I am trying to implement this solution to get dnsmasq working along knot. However, after setting it up, dnsmasq does not propagate any DNS server to its DHCP clients. When disabling knot completely and setting dnsmasq to port 53, all clients can resolve URLs, but not when setting dnsmasq to port 54 and starting knot. The /etc/resolv.conf of a linux client stays empty.
Can anyone give me a hint how to fix this?
I’m not saying I’m doing it right, but this works for me:
In LuCi, LAN interface settings, in “DHCP Server”->“Advanced Settings” under “DHCP-Options” I have 6,1.2.3.4 where “6” means dhcp option for “DNS/resolver” and “1.2.3.4” is my DNS resolver which is advertised to dhcp clients.
Same result can be done by:
uci set dhcp.lan.dhcp_option=“6,1.2.3.4”
uci commit
/etc/init.d/dnsmasq restart
in CLI.
(I delete this post when someone write more correct solution)
BTW, lan. should work just fine in the default setup (if you select it in Foris web UI). If it doesn’t, that should get reported and fixed.
Only limited, e.g no CNAMEs (which dnsmasq supports on that), so it’s easier to do with kresds policy.STUB pointing to dnsmasq (or even completely different NS even on different IP address) on different port.
But I think the point is how to force dnsmasq (aka dhcp server at this moment) to send dhcp clients who is dns resolver when dnsmasq?
Maybe I’m completely lost today because since Omnia arrived, I always had to do some hack (and hack over hack) to make it work with kresd too. If something changed then I don’t know that because since it works for me, I kept it.
Actually it reminds me systemd on Linux distros nowadays - some things somewhat works, but if you want full support, you have to do it by own/old way.
@vcunat I have my own domain for my LAN, which is already configured in dnsmasq. I like to resolve it locally, but i’ll figure this out.

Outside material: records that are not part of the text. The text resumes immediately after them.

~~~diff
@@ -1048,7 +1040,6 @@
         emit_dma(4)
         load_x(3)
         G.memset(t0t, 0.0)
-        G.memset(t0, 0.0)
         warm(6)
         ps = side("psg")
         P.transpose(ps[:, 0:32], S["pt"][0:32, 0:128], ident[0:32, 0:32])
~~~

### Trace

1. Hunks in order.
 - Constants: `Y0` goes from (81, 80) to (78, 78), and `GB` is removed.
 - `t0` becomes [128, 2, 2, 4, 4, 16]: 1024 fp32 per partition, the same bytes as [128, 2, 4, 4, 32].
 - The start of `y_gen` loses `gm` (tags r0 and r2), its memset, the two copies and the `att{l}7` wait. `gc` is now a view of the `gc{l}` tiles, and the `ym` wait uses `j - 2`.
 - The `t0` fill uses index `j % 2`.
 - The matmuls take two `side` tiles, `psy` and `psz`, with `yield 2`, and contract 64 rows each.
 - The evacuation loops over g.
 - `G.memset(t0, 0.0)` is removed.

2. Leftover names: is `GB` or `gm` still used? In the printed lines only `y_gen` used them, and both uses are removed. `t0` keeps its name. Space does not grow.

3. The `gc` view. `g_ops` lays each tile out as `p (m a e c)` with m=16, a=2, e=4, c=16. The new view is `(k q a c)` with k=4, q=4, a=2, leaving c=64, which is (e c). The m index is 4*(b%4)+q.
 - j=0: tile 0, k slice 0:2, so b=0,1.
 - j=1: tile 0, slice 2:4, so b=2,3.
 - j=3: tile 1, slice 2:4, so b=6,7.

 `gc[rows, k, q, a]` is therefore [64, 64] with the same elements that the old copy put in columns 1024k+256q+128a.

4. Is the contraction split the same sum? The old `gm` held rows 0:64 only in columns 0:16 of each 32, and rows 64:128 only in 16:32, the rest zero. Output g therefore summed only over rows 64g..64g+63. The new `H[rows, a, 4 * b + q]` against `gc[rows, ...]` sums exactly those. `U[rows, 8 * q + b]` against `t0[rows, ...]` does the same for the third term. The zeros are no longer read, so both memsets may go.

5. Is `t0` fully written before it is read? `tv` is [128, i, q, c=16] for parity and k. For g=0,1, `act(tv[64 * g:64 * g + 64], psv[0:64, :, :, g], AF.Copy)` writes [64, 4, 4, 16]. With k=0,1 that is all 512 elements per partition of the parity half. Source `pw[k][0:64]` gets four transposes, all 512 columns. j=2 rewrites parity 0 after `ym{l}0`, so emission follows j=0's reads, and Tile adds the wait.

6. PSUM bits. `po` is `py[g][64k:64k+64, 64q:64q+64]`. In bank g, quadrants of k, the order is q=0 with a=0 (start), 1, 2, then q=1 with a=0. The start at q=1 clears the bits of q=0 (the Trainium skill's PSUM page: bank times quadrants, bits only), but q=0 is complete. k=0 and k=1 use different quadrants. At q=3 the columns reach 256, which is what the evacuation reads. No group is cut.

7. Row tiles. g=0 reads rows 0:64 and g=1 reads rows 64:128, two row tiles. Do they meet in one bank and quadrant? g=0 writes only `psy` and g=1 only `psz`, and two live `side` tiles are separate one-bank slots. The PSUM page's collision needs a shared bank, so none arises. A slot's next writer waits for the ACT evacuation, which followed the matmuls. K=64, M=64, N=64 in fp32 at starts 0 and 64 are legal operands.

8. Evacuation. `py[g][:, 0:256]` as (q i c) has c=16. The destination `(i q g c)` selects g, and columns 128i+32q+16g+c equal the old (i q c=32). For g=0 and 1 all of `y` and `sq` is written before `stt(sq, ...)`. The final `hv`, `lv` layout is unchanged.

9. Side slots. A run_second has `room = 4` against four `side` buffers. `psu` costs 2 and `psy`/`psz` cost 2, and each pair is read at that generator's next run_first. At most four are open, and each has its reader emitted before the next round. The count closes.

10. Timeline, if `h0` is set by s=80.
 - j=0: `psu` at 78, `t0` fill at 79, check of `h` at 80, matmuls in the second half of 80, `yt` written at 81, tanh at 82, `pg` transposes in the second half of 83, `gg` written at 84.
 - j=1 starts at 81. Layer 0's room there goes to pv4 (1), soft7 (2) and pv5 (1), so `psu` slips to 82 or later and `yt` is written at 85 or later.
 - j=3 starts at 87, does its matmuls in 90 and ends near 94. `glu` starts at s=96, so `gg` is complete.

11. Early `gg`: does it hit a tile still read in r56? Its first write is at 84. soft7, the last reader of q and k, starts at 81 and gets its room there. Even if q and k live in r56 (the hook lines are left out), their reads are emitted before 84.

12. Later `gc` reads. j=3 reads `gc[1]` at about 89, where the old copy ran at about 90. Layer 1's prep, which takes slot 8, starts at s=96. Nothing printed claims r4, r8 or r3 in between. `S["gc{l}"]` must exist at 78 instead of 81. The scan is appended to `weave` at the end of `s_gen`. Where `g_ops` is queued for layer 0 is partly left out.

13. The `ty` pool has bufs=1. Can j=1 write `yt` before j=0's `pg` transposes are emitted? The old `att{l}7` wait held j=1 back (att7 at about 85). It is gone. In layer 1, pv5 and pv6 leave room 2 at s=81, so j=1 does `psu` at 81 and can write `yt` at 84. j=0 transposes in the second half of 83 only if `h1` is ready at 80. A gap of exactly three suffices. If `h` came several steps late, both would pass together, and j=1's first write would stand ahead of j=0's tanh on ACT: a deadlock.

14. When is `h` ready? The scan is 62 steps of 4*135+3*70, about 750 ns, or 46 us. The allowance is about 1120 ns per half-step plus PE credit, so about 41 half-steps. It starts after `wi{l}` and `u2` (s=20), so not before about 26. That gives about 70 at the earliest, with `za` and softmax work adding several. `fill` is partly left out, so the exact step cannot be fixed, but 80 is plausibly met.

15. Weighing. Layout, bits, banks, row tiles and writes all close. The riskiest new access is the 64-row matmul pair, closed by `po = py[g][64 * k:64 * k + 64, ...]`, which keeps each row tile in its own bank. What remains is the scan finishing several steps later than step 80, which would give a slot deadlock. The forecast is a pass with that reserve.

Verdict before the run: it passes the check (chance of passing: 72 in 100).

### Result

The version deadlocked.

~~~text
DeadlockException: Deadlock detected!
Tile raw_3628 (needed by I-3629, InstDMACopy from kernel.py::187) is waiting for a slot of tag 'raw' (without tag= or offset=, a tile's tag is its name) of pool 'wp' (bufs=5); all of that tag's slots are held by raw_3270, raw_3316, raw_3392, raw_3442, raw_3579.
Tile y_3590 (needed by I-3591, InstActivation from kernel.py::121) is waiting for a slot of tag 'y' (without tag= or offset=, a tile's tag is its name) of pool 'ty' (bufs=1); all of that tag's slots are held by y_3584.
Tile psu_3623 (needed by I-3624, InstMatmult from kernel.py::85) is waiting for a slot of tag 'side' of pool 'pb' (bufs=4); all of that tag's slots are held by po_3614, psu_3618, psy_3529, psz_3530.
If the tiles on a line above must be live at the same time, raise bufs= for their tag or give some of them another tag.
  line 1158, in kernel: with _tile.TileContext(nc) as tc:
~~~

@kmarty The point is: I configured kresd to query dnsmasq for local hostnames according to the tutorial. I started dnsmasq on port 54 and kresd on port 53. dnsmasq still handles the DHCP. After that, none of my hosts was able to resolve anything, and the resolv.conf of a linux client was empty. I thought this was because maybe dnsmasq realizes that it isn’t the default DNS itself (since it isn’t running on port 53) and so it isn’t announcing its IP via DHCP, so i needed a way to make dnsmasq propagate an IP with a DNS running on it.
Just in case, you can use custom domains instead of .lan, if that’s what you mean. (I know almost nothing about dnsmasq…)
@simonszu If you want to do it in your setup, i.e. dnsmasq has enabled dns (option port is set e.g. on port 54), kresd configured to ask dnsmasq to local DNS records, then dhcp.lan.dhcp_option is probably only way).
What @vcunat suggests is to keep dnsmasq dns disabled (option port '0' in /etc/config/dhcp in dnsmasq section which is default) and select DNS->Enable DHCP clients in DNS in LuCI (am I right, @vcunat?) which results to dynamically adding “hints” into kresd while dnsmasq assign IP addresses to dhcp clients (I am not really certain how it exactly works but it seems to me it works just like that). So if you don’t need any speciality above that, it would be sufficient.
Yes, that’s the default setup. There’s a Turris-custom script that mines names from dnsmasq and feeds them into the resolver.
I think i solved it. I configured dnsmasq to propagate the router’s IP as a nameserver via DHCP, like @kmarty suggested. I configured dnsmasq to listen on port 54 for DNS queries, and started both dnsmasq and kresd. I added a custom.conf for kresd like in the thread i linked to in my opening post, and changed the policy.todnames to my own domain which isn’t .lan but .home.simonszu.de, and changed the IP range for reverse lookup.
At least this results in an entry in a client’s /etc/resolv.conf, and local host names are correctly resolved as specified in dnsmasq’s config. I still have to test if DNSSEC works for external domains, which should get resolved by kresd.
EDIT: I thought DNSSEC test was more complex. In the foris UI i enabled “use forwarding” and made sure that the other checkboxes were disabled. The test button shows that DNS and DNSSEC are working. However, i am unsure what “use forwarding” means in my case. Both options work for me.
Without forwarding knot-resolver contacts individual authoritative nameservers directly; with forwarding it only asks other resolvers that are either configured or obtained from DHCP (ISP’s servers typically). I’ve posted something about the choice on the wiki.
@vcunat Thanks for clarifying this. I think i finally resolved all inital issues i had with my Omnia, it works as a perfect replacement for my old TP-Link WDR3600 with OpenWRT. Now, let the tinkering begin.